However in the mod file standard deviation terms (i.e. sigmas) and lag terms (in 2nd and 3rd equations) are not included.
[name='Preference Shock']
log(d)=rhod*log(d(-1))+epsd;
[name='Labor disutility Shock']
log(phi)=rhophi*log(phi(-1))+epsphi;
[name='Investment specific technology']
log(mu_I)=Lambdamu+epsmu_I;
[name='Neutral technology']
log(mu_A)=LambdaA+epsA;
[name='Taylor Rule']
R/Rbar=(R(-1)/Rbar)^gammmaR*((PI/PIbar)^gammmaPI*((yd/yd(-1)*mu_z)/exp(LambdaYd))^gammmay)^(1-gammmaR)*exp(epsm);
- I would like to know what is the reason for this set up?

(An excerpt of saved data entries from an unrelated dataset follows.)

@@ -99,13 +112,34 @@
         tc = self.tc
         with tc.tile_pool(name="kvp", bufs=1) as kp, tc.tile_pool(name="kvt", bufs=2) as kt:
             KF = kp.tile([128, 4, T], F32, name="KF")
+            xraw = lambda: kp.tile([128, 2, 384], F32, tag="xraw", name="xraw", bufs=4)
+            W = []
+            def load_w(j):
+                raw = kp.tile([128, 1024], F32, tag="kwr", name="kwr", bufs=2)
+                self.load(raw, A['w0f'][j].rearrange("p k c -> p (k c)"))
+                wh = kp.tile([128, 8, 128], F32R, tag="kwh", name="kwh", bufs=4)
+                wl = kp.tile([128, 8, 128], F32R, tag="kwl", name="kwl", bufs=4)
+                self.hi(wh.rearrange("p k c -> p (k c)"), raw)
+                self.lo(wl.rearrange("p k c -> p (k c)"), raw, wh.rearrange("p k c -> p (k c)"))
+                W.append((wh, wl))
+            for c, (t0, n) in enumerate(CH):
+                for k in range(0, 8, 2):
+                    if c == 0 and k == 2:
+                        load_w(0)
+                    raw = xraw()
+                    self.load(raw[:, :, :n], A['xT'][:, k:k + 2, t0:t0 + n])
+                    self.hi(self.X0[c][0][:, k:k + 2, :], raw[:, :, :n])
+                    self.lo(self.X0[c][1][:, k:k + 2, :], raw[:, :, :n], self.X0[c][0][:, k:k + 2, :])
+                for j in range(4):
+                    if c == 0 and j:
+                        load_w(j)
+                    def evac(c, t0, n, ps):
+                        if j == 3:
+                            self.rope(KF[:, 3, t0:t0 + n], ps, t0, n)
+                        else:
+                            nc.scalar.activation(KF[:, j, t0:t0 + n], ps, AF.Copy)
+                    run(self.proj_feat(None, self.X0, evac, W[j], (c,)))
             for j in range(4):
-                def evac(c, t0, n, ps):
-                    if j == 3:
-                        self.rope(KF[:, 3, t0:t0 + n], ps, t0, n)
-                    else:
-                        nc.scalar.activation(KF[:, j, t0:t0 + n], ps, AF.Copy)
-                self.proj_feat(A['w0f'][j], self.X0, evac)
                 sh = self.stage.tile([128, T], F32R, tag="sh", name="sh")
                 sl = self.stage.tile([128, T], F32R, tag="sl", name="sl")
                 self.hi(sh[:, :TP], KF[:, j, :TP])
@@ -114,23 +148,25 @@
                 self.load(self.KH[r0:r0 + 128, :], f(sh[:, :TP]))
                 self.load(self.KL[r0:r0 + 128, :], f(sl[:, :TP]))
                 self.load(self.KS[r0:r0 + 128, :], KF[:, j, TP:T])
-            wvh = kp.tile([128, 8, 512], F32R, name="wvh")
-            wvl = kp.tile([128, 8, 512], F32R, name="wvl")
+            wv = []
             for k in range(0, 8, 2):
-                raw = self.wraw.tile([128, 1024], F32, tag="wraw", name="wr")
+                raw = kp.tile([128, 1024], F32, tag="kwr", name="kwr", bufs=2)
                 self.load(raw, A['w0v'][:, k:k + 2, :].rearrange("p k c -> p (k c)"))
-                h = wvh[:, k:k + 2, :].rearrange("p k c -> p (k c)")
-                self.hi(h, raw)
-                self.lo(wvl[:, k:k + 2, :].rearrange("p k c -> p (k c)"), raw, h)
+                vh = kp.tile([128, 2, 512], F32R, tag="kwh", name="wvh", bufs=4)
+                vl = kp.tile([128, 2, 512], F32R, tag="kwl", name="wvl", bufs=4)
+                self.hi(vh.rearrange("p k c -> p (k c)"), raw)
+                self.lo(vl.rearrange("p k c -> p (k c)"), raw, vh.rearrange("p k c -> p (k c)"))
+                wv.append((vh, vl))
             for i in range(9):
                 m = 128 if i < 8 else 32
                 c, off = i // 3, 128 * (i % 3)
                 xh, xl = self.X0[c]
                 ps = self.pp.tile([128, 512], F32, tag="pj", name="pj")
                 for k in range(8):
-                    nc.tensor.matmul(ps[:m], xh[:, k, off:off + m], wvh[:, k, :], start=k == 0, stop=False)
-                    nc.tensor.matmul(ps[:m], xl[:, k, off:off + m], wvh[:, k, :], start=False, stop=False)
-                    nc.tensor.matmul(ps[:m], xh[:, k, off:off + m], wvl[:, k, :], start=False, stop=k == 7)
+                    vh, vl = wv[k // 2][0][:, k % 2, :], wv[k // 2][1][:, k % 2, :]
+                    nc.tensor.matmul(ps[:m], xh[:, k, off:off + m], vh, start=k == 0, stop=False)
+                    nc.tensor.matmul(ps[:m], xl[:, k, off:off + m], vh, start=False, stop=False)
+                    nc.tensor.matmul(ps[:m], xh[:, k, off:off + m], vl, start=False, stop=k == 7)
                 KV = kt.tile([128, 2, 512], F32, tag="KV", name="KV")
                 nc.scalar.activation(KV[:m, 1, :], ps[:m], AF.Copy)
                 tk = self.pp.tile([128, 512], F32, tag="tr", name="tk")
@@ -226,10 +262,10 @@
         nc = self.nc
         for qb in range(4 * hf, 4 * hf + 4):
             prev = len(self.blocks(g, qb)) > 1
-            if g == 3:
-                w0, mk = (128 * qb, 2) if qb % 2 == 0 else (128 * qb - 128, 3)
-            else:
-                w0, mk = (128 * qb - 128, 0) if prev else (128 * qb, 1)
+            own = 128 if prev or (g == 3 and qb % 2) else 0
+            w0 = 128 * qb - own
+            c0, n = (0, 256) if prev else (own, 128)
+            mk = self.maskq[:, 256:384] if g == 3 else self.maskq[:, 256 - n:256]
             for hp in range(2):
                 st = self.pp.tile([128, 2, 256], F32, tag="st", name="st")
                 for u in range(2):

- Does it has any consequence on the estimation result?
 
            
              
              
              
            
            
           
          
            
            
              Thank you professor.
Is it possible to define sigma terms as model local variables like below;
#sigma_A = log(sigma_A_trans);
#sigma_d = log(sigma_d_trans);
#sigma_phi = log(sigma_phi_trans);
#sigma_mu = log(sigma_mu_trans);
#sigma_m = log(sigma_m_trans);
So that I can estimate them as per below?;
sigma_A_trans,	inv_gamma_pdf,  0.1,     	2; 	
sigma_d_trans,	inv_gamma_pdf,  0.1,     	2;  	
sigma_phi_trans,inv_gamma_pdf,  0.1,     	2;  
sigma_mu_trans,	inv_gamma_pdf,  0.1,     	2;  	
sigma_m_trans,	inv_gamma_pdf,  0.1,     	2;  
             
            
              
              
              
            
            
           
          
            
            
              No, that won’t work. You should change the file to look like this:
             
            
              
              
              
            
            
           
          
            
            
              Thank you professor.
I’m planning on including measurement error terms in the observation equations for wage growth, gdp growth, and inflation using Dynare capabilities. Can you give me a guidance on how to go about determining the shapes of the distribution and standard deviations for these error terms?
             
            
              
              
              
            
            
           
          
            
            
              I would suggest to have a look at other papers using measurement error. One option is to use a uniform distribution with an upper bound equal to e.g. one quarter of the variance.
             
            
              
              
              
            
            
           
          
            
            
              Thank you professor.
I’ve noticed estimation works for a certain portion of my data set but for the rest I get “error: chol: input matrix must be positive definite”. I’m using mode compute = 4. Could you tell me what causes this error?
             
            
              
              
              
            
            
           
          
            
            
              You’re most likely starting to sample the posterior distribution from a flat area. See this explanation of the algorithm behind mode_compute=6 and this post: Error: chol: input matrix must be positive definite - #2 by jpfeifer
             
            
              
              
              
            
            
           
          
            
            
              Just to be clear, once I’ve have my mod file modified as per above, can I specify sigma terms directly as below in the estimation block?;
sigma_d, inv_gamma_pdf, 0.1, 2;
sigma_phi, inv_gamma_pdf, 0.1, 2;
sigma_A, inv_gamma_pdf, 0.1, 2;
sigma_m, inv_gamma_pdf, 0.01, 2;
sigma_mu, inv_gamma_pdf, 0.01, 2;
             
            
              
              
              
            
            
           
          
            
            
              Yes. Can you provide the current version to check?
             
            
              
              
              
            
            
           
          
          
            
            
              Thank you for checking the code professor.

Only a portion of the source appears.